SOURCE DATA:
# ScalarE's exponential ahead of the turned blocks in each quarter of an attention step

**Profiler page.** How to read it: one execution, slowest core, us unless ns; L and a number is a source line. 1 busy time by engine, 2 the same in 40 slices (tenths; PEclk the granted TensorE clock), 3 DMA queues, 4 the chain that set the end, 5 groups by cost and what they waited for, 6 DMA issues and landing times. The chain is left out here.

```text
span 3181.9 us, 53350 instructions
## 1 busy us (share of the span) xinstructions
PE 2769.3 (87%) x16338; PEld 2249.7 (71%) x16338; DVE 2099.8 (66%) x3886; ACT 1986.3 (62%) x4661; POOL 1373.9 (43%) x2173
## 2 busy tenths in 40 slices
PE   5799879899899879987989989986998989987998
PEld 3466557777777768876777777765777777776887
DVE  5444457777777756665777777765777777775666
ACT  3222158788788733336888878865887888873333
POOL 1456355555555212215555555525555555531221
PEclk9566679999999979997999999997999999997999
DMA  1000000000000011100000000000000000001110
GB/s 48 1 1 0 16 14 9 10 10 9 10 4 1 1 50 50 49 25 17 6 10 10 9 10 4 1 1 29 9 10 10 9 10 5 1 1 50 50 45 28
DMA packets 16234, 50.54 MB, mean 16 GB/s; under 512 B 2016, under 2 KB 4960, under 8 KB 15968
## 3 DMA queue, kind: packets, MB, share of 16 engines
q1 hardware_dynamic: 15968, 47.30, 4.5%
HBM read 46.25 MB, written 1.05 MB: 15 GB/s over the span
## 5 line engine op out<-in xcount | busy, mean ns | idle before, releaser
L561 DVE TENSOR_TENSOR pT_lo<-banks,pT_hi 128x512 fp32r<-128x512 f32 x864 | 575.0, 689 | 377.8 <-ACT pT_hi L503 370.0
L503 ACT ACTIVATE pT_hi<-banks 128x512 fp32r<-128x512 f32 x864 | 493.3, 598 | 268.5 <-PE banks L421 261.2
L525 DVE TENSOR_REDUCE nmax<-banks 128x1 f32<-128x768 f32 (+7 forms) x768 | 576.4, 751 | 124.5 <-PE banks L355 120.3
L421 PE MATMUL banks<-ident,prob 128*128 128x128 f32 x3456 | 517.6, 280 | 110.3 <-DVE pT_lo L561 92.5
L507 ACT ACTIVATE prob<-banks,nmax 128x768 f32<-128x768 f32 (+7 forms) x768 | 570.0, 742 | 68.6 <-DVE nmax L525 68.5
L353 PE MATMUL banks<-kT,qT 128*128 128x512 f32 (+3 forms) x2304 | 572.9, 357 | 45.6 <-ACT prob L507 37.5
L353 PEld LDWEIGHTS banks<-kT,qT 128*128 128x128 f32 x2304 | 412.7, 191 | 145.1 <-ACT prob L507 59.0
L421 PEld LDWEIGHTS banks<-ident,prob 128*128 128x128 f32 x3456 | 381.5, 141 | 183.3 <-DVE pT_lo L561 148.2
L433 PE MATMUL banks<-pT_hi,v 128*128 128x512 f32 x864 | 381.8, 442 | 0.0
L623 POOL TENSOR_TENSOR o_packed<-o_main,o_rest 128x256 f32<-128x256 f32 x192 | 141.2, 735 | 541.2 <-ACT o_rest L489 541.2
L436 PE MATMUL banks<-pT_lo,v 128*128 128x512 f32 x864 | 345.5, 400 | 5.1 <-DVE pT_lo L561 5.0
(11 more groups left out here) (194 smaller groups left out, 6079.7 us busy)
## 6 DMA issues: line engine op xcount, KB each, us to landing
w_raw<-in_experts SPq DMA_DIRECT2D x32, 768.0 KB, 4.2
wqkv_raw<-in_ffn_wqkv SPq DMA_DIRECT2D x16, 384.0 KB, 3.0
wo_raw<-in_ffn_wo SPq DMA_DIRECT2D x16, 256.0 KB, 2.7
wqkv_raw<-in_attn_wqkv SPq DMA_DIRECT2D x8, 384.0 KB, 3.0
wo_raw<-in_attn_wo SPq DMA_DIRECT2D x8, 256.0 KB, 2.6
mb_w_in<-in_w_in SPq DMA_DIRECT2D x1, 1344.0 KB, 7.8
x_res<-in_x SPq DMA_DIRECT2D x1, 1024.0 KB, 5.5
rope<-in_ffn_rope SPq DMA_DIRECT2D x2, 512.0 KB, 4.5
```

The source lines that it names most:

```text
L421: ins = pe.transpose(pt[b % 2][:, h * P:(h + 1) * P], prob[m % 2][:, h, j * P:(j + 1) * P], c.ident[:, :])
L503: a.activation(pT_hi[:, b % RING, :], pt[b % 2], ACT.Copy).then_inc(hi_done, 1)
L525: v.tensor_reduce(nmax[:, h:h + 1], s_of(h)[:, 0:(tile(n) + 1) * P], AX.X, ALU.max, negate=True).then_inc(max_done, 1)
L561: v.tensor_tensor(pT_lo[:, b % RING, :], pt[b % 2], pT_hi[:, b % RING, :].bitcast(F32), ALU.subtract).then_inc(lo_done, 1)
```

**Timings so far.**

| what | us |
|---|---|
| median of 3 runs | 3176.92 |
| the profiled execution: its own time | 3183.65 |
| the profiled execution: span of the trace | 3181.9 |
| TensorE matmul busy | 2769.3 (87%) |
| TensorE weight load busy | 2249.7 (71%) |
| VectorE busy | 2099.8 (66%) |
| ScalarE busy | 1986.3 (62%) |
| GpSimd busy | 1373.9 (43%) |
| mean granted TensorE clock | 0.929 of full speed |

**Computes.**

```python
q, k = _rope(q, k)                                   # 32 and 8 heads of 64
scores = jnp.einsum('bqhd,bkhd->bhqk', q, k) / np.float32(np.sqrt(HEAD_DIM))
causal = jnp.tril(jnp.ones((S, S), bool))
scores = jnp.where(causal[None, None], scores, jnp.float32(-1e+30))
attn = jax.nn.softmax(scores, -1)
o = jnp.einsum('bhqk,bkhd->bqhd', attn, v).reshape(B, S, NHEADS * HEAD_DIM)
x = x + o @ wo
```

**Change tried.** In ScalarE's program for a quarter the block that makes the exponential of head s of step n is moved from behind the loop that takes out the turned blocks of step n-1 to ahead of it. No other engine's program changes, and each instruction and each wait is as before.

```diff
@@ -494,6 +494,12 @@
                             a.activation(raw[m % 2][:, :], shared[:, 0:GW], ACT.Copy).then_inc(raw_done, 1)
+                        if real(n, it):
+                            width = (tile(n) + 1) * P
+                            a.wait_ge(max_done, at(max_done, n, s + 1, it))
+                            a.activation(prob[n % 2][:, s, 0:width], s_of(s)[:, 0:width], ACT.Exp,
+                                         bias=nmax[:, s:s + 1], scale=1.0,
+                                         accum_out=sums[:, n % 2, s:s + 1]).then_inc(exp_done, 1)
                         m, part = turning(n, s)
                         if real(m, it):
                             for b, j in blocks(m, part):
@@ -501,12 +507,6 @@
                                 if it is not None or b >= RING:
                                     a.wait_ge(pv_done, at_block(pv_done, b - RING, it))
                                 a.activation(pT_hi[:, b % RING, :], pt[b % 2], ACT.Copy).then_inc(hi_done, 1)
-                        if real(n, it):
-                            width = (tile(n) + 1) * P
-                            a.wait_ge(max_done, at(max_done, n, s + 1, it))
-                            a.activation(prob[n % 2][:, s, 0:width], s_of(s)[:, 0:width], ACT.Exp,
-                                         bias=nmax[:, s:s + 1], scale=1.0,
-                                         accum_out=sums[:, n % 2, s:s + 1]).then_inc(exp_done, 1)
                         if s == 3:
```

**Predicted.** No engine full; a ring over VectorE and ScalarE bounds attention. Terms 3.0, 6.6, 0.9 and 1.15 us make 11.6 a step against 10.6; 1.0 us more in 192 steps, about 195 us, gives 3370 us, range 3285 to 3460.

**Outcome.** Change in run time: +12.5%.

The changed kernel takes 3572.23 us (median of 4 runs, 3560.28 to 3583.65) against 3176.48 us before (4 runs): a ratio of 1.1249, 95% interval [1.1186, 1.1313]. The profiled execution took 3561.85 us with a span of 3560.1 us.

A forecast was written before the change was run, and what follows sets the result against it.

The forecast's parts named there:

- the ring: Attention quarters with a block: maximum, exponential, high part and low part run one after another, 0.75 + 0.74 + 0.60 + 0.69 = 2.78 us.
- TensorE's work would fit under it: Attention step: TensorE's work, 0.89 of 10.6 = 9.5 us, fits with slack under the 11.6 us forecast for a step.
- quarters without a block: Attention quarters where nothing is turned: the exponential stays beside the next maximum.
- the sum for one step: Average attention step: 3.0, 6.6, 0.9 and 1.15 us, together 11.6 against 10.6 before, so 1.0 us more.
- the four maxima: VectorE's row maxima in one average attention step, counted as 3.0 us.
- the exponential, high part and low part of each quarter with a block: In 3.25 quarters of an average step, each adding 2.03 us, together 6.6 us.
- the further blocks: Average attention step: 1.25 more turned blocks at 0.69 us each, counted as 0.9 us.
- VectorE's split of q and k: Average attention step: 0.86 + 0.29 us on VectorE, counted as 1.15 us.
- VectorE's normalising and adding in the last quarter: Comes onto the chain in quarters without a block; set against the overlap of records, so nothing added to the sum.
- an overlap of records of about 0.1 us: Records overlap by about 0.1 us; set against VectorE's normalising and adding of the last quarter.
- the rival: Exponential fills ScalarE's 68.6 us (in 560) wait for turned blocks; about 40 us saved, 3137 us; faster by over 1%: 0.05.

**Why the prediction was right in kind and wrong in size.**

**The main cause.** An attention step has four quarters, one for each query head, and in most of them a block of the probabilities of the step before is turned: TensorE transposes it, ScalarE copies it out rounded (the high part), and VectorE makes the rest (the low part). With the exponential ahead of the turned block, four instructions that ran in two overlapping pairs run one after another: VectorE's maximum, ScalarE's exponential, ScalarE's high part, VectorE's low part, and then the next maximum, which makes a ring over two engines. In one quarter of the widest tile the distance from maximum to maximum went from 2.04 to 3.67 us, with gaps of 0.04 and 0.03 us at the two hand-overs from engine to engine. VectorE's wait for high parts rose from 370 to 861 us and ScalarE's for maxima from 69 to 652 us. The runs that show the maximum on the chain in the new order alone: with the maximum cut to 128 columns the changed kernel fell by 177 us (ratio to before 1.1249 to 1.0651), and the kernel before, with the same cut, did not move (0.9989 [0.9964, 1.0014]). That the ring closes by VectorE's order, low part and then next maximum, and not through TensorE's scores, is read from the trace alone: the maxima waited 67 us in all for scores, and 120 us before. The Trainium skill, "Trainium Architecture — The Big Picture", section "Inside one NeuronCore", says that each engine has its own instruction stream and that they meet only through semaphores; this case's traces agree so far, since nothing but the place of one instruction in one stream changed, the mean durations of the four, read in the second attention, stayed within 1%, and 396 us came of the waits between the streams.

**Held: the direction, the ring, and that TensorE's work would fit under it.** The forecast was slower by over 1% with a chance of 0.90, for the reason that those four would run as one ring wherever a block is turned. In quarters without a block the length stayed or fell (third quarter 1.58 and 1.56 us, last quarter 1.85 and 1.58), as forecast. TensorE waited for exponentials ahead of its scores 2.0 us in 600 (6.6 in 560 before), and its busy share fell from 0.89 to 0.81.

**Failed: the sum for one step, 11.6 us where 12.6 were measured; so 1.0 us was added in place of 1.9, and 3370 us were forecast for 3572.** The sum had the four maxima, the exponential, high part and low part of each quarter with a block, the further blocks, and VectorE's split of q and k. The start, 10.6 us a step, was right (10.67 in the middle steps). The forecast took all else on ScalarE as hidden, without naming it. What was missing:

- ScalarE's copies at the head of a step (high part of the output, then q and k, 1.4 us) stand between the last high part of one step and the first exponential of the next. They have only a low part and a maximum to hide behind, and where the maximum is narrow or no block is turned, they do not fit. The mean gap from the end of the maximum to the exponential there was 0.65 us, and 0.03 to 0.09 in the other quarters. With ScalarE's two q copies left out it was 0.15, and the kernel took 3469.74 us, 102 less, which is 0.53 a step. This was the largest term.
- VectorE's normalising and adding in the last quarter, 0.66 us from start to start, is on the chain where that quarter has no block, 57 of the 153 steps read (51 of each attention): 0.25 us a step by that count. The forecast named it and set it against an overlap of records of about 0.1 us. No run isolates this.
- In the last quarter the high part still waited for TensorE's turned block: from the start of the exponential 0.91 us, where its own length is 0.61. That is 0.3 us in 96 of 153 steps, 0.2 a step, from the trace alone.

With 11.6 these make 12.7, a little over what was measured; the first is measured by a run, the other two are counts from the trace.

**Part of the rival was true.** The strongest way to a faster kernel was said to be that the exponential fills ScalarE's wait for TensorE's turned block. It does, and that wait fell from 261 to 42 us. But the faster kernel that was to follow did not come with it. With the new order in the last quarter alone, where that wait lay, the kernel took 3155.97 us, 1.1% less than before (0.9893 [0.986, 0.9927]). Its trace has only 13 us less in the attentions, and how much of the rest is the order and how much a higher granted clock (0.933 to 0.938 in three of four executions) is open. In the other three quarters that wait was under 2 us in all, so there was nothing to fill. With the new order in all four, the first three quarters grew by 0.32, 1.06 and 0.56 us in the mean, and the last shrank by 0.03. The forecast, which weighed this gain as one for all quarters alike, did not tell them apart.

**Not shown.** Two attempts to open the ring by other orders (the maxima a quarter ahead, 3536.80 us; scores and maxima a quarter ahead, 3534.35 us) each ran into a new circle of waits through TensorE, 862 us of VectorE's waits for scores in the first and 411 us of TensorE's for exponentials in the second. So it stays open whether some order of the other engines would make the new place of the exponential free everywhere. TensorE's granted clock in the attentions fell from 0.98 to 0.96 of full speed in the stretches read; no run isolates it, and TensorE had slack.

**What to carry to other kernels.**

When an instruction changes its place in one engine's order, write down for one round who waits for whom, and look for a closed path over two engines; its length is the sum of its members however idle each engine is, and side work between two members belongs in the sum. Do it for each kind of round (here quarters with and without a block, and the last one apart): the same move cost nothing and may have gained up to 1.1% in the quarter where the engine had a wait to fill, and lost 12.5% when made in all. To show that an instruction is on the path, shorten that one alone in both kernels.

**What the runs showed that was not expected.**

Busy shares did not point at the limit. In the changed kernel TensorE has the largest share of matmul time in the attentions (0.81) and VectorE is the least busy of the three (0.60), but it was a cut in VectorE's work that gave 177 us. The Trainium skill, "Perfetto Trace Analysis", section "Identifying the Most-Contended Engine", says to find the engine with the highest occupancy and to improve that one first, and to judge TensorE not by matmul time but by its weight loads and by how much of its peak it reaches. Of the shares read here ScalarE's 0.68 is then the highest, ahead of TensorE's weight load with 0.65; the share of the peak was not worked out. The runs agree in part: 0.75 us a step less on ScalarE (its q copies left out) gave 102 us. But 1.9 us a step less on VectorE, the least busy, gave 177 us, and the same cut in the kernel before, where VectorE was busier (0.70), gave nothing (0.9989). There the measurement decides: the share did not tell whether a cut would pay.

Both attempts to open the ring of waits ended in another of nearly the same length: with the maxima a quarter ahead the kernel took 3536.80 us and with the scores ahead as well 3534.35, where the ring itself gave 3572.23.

WHAT YOU WILL DO:
Going down the listing above, begin printing at the line with "When an instruction" and finish with the line with "was not expected.**", exactly as they appear.

ANSWER TO THE PROBLEM:
When an instruction changes its place in one engine's order, write down for one round who waits for whom, and look for a closed path over two engines; its length is the sum of its members however idle each engine is, and side work between two members belongs in the sum. Do it for each kind of round (here quarters with and without a block, and the last one apart): the same move cost nothing and may have gained up to 1.1% in the quarter where the engine had a wait to fill, and lost 12.5% when made in all. To show that an instruction is on the path, shorten that one alone in both kernels.

**What the runs showed that was not expected.**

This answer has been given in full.